- [Work to complete]: Please give back, word for word, each line from the start of the entries through the one in which "slot = (u *" is found.

** Opening Data provided block **

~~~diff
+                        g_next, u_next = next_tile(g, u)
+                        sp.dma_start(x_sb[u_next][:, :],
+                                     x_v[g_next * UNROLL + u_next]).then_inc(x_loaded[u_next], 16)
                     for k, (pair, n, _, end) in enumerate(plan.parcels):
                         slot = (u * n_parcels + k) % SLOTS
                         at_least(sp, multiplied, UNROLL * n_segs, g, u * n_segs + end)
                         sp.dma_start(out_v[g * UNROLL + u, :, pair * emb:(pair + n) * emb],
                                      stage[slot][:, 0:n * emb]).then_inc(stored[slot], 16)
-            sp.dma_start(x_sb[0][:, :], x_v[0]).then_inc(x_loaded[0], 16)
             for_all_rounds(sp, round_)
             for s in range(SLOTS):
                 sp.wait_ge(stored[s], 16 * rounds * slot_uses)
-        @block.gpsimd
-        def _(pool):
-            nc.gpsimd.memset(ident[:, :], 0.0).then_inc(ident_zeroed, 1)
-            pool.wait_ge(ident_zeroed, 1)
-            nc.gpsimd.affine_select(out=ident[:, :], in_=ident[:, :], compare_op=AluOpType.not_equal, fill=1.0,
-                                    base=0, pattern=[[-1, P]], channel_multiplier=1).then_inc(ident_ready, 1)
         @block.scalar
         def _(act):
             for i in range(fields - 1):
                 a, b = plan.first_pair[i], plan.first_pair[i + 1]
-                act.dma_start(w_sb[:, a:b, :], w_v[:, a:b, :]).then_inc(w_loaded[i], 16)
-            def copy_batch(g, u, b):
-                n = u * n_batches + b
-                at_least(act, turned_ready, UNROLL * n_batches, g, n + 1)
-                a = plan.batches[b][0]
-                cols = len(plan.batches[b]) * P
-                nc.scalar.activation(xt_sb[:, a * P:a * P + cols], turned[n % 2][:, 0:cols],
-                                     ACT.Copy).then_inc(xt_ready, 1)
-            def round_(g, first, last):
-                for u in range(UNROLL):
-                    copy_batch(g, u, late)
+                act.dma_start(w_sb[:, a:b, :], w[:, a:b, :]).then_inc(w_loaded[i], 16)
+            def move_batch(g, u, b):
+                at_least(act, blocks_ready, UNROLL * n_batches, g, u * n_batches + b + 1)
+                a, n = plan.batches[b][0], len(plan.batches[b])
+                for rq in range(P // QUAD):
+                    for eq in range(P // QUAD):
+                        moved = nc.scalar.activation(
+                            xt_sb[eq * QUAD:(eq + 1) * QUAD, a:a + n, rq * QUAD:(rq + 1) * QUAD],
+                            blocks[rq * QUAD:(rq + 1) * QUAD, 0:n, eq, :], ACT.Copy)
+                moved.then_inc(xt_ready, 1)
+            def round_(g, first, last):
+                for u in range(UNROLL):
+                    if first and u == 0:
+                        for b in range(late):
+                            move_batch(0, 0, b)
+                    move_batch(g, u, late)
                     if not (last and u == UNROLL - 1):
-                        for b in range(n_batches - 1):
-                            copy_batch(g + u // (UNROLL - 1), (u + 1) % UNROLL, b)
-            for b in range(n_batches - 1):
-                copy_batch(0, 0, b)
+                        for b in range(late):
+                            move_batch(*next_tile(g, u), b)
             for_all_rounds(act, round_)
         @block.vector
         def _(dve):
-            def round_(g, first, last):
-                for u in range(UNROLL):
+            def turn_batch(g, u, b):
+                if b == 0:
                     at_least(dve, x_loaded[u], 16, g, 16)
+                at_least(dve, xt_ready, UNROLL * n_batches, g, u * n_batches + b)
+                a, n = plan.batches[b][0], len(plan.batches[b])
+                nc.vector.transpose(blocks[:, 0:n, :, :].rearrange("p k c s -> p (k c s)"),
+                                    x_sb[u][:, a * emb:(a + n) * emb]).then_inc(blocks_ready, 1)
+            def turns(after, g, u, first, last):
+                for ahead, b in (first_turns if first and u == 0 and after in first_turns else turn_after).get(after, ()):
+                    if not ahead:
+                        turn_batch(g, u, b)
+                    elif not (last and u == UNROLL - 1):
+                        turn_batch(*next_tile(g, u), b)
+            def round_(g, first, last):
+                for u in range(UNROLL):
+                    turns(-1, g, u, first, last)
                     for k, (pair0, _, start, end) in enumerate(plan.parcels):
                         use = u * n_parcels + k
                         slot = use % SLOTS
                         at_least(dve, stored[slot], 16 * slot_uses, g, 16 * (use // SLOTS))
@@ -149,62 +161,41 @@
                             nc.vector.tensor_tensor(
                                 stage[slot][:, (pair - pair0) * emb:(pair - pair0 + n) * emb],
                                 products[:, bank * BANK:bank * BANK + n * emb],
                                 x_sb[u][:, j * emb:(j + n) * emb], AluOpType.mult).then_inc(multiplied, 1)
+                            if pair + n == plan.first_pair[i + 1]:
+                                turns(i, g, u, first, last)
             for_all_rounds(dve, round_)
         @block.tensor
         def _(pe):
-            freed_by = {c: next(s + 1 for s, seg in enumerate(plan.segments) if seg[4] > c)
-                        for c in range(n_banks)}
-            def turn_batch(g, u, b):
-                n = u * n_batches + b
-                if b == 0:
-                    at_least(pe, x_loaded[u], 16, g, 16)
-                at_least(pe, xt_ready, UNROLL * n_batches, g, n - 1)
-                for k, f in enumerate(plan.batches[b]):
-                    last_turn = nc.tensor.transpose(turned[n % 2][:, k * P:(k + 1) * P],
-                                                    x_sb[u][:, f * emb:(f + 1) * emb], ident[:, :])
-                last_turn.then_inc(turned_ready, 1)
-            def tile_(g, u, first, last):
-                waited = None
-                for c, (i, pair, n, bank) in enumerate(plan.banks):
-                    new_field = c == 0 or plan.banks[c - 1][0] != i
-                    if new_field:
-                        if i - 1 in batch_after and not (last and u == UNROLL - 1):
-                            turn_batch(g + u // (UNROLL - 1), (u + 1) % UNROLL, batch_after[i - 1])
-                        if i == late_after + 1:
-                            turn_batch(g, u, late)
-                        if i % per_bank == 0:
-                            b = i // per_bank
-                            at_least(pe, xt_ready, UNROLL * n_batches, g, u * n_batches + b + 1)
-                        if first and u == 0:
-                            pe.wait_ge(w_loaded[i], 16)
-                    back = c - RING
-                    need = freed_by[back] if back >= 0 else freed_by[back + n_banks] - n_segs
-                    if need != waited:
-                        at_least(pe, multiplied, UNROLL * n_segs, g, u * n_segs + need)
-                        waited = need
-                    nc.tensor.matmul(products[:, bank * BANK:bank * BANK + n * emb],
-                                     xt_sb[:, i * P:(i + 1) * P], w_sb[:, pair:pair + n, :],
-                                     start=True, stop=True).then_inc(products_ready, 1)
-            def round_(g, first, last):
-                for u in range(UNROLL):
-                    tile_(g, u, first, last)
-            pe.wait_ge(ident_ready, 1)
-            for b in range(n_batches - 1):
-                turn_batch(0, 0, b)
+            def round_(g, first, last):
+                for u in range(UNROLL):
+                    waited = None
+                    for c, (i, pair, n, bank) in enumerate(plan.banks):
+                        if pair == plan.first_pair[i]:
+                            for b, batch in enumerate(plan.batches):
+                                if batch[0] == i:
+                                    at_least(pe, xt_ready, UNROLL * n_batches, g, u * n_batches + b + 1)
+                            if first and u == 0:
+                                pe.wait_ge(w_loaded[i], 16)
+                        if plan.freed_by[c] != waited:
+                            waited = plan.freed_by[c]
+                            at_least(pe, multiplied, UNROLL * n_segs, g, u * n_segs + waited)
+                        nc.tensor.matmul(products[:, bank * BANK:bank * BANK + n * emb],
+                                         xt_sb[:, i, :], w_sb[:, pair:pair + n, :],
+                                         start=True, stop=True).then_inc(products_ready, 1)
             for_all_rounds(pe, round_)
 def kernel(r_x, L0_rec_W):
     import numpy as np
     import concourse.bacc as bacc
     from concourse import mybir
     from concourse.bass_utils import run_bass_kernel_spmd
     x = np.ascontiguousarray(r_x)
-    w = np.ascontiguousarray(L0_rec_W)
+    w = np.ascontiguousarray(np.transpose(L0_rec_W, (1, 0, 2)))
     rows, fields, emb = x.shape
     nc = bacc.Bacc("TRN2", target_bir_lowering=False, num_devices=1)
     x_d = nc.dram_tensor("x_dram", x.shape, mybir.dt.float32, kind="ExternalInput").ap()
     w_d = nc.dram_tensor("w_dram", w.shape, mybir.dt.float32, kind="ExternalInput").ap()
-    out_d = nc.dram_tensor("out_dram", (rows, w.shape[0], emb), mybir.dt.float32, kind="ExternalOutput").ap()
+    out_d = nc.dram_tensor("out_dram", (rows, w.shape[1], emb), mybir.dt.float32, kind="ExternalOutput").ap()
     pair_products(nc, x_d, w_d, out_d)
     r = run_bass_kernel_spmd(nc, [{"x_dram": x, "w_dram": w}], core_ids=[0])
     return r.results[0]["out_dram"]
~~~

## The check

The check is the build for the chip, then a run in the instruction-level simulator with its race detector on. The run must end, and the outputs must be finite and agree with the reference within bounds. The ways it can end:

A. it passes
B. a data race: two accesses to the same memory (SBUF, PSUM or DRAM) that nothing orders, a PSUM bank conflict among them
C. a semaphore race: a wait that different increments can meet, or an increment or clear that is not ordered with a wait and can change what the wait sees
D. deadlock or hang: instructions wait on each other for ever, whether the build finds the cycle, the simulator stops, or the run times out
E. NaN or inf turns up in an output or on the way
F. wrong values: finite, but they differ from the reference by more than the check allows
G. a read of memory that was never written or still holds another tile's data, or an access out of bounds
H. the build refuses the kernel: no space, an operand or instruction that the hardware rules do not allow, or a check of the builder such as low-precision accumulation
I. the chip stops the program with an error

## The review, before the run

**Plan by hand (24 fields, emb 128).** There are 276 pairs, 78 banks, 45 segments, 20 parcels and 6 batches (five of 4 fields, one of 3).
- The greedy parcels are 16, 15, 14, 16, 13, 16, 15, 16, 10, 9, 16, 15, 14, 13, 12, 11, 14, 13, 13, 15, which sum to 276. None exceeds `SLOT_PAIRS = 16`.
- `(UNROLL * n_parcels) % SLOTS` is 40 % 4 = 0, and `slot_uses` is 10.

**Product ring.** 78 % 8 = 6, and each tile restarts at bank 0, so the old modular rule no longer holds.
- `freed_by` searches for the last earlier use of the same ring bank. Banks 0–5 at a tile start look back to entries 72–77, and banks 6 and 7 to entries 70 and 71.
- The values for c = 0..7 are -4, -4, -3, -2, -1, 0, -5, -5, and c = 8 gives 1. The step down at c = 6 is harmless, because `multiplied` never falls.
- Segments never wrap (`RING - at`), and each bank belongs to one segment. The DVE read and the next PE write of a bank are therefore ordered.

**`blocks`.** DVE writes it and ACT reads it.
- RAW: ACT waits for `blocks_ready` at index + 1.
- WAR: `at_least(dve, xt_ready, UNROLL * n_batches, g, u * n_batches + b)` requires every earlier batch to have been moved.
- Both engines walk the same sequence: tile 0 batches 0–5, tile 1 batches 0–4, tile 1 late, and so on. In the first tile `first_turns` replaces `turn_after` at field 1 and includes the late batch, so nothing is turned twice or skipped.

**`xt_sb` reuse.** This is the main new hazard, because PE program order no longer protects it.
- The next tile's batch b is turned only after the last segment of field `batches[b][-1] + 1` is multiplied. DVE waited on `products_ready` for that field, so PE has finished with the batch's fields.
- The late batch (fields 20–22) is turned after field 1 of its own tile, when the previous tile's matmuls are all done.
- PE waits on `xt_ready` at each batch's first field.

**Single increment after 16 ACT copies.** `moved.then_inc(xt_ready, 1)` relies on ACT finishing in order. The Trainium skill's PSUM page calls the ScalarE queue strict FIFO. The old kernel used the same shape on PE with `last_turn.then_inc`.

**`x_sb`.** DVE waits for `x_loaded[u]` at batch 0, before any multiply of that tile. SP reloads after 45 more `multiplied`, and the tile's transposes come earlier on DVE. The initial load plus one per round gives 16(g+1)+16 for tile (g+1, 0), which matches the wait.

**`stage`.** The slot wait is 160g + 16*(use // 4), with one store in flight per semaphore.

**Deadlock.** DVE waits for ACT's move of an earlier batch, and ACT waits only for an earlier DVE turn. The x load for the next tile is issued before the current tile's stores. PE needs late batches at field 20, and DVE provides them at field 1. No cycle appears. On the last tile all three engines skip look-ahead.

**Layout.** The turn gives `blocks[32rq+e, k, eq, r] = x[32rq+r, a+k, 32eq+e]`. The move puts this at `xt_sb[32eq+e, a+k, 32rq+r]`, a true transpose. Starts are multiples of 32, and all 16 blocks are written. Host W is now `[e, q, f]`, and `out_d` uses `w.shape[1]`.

** Closing Data provided block **

- [Answer box]:
~~~diff
+                        g_next, u_next = next_tile(g, u)
+                        sp.dma_start(x_sb[u_next][:, :],
+                                     x_v[g_next * UNROLL + u_next]).then_inc(x_loaded[u_next], 16)
                     for k, (pair, n, _, end) in enumerate(plan.parcels):
                         slot = (u * n_parcels + k) % SLOTS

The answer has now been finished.